Date: Nov 2025
When it comes to investing, most people focus on returns. But in reality, returns are just the outcome, not the starting point. The real art of investing lies in assessing what you’re buying, why you’re buying it, and how it fits into your financial journey. At Privus, we often remind investors: “A good investment isn’t just one that grows, it’s one you can live with.” Here are the most important checks to make before putting money into any investment product.
Liquidity simply means how quickly and easily you can access your money when needed, without a significant loss of value. Why does it matter? Emergencies, opportunities, or life goals don’t always wait for lock-in periods to end. Does the product have an exit option, and what are the penalties? How is liquidity in stressed markets (for instance, during 2020’s lockdown phase)? Is there a secondary market (especially in case of bonds) or a buyback clause? Many investors overlook liquidity while chasing yield, only to realise later that their “high return” product locks them in for years. In our advisory experience, liquidity deserves top priority – above even returns.
Complexity often hides costs, risks, or unrealistic assumptions. The more layers a product has, the harder it becomes to judge performance or make timely exit decisions. Complicated structures such as ULIPs, structured notes, hybrid debentures can behave unpredictably in different market cycles. Can you explain the product in one or two sentences? Do you clearly understand how returns are generated and what risks could derail them? Are the costs and tax implications transparent? A simple mutual fund or ETF is often far more effective than an exotic structure with opaque payoffs. At Privus, we prefer products that are transparent, cost-efficient, and easy to track.
Returns are gross. What matters is what you keep. Hidden fees, trail commissions, or surrender charges can silently erode returns. Evaluate all costs such as entry and exit loads, annual management or distribution fees, expense ratios in mutual funds and embedded costs in insurance-linked products. Even a 1% annual difference in cost can compound into a meaningful gap over a decade.
Every product carries risk such as market risk, credit risk, interest rate risk, or even liquidity risk. But risk isn’t just about volatility, it is about whether you can stay invested through it. Understand fully the risk you are exposed to by investing in the product. What could go wrong, and how much can it impact value? Does the product align with your risk tolerance and holding period? Privus often advises clients to build portfolios where risk is measured not by short-term fluctuation, but by the ability to stay the course.

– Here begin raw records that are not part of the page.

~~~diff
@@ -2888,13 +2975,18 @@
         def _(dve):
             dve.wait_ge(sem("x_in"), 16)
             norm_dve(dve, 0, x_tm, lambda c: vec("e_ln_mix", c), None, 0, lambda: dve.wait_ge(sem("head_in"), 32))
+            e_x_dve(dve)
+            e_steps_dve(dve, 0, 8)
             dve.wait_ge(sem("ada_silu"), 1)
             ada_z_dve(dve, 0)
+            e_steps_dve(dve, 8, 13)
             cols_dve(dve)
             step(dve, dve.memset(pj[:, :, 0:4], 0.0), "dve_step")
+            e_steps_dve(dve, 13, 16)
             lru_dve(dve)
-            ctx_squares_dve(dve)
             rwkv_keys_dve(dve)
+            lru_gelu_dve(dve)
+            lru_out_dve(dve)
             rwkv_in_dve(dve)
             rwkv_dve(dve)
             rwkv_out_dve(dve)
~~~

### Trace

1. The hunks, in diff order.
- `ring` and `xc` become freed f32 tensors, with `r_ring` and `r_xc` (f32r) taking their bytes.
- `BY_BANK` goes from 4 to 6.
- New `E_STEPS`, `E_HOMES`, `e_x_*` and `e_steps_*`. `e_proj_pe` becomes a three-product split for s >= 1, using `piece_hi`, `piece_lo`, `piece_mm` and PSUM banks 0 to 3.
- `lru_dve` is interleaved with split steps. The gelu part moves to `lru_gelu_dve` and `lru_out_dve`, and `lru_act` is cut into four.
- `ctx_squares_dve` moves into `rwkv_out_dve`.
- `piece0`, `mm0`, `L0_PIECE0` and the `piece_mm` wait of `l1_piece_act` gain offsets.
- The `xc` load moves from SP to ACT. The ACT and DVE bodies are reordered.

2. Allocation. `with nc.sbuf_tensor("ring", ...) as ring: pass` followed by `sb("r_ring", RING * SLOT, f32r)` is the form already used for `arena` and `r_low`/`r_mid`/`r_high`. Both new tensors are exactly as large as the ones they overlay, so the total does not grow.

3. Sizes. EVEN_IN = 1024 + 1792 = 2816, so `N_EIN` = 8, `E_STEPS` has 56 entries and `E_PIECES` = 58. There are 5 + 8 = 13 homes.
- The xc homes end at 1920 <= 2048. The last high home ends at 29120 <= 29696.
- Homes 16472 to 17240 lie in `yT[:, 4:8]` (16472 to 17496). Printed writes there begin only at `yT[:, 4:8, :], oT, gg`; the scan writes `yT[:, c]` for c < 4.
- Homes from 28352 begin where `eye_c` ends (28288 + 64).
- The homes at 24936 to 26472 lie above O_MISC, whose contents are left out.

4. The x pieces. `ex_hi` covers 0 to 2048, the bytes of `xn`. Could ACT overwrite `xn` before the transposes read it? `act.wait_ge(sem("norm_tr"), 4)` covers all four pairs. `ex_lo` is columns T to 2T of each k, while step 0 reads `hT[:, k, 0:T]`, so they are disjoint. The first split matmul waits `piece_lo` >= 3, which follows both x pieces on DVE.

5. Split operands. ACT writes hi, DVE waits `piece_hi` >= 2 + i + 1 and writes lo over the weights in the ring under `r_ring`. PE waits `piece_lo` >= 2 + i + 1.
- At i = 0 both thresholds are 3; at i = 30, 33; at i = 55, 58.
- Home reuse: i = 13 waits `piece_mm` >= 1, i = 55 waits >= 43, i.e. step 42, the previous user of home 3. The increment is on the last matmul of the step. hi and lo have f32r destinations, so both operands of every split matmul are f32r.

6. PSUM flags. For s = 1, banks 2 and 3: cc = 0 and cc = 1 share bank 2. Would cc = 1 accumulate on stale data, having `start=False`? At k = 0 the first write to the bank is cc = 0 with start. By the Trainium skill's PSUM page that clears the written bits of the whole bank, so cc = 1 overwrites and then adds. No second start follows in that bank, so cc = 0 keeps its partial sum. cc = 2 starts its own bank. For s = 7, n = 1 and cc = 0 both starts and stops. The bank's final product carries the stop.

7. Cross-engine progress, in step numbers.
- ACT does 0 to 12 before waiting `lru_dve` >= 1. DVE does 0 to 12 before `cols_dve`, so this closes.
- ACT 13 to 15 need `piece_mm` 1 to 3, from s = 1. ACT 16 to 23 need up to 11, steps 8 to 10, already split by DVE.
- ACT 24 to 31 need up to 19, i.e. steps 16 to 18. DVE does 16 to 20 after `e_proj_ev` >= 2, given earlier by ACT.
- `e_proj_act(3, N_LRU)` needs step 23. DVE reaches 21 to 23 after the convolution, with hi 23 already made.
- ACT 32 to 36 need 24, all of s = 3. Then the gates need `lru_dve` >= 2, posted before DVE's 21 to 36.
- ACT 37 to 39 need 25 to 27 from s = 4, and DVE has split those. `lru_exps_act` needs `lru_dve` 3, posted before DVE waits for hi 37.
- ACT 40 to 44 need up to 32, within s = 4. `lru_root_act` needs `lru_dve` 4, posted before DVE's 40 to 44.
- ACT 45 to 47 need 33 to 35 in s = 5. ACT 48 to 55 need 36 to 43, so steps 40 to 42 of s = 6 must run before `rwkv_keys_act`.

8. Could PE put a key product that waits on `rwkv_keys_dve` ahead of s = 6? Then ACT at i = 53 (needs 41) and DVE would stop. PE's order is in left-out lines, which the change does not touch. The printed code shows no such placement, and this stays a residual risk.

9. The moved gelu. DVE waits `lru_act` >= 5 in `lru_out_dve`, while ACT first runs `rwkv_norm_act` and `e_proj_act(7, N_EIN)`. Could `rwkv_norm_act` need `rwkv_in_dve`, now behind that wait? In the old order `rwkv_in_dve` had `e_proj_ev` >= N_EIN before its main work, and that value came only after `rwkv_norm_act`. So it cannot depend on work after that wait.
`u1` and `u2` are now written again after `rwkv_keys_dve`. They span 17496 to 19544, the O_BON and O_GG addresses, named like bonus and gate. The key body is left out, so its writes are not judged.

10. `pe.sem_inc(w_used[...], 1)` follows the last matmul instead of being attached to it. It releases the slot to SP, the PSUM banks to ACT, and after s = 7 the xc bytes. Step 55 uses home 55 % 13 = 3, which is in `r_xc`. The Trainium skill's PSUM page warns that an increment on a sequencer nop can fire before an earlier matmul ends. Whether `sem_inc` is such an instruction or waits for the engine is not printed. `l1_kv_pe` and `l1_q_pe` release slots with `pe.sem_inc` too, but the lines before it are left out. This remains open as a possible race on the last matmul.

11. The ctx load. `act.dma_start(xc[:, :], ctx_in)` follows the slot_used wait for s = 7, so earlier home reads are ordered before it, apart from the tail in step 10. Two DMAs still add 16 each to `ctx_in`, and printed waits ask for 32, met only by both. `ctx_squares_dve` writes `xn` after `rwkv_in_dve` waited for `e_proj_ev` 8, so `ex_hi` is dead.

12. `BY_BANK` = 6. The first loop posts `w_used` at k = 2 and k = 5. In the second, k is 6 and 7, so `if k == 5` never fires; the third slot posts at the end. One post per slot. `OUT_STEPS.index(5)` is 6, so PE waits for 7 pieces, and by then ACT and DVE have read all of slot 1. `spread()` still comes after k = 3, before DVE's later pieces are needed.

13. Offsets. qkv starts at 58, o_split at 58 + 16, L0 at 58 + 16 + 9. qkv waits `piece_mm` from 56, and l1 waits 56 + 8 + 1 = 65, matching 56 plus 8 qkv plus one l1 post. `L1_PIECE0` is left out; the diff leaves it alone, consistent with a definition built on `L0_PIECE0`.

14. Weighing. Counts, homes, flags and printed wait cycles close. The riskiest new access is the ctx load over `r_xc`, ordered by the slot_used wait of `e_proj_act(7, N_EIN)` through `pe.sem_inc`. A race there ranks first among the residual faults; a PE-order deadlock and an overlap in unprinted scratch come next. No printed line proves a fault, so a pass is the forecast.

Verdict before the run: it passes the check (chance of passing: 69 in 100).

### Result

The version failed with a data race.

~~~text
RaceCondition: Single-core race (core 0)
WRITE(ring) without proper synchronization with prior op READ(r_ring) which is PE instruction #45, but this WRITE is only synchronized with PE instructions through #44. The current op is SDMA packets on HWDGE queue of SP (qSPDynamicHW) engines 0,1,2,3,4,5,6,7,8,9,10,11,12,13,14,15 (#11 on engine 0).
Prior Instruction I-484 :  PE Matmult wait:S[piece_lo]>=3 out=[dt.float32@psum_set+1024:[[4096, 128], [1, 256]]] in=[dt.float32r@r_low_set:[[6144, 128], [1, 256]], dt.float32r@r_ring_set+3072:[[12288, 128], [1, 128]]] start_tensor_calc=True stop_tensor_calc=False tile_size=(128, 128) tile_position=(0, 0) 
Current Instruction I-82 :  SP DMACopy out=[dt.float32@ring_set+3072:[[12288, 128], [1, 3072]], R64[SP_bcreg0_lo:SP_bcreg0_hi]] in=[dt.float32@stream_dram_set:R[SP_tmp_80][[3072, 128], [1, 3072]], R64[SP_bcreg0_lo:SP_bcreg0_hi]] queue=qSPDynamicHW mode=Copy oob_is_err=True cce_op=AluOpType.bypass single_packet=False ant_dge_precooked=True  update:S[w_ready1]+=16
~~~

Every investment must serve a role in growth, stability, income, or liquidity. A good product isn’t good in isolation; it’s good when it fits your financial strategy. Before investing, ask does this align with my time horizon? Does it complement or duplicate existing holdings? Is it part of a well thought out asset allocation plan? Without clarity of purpose, even the best product can end up being a mismatch.
A product’s post-tax return is what truly matters. Tax treatment varies across asset classes, and some instruments lose their appeal once you factor in taxation. Check how the gains would be taxed? Dividend taxation and indexation benefits (if any). The idea is not to avoid taxes, but to invest smartly with awareness of the tax impact.
When we evaluate any investment at Privus Advisors, our framework follows this simple order of priority:
Liquidity → Simplicity → Cost → Risk → Purpose → Taxation → Return. Because good investing isn’t about finding the highest return, it’s about building a portfolio you can rely on through every market cycle.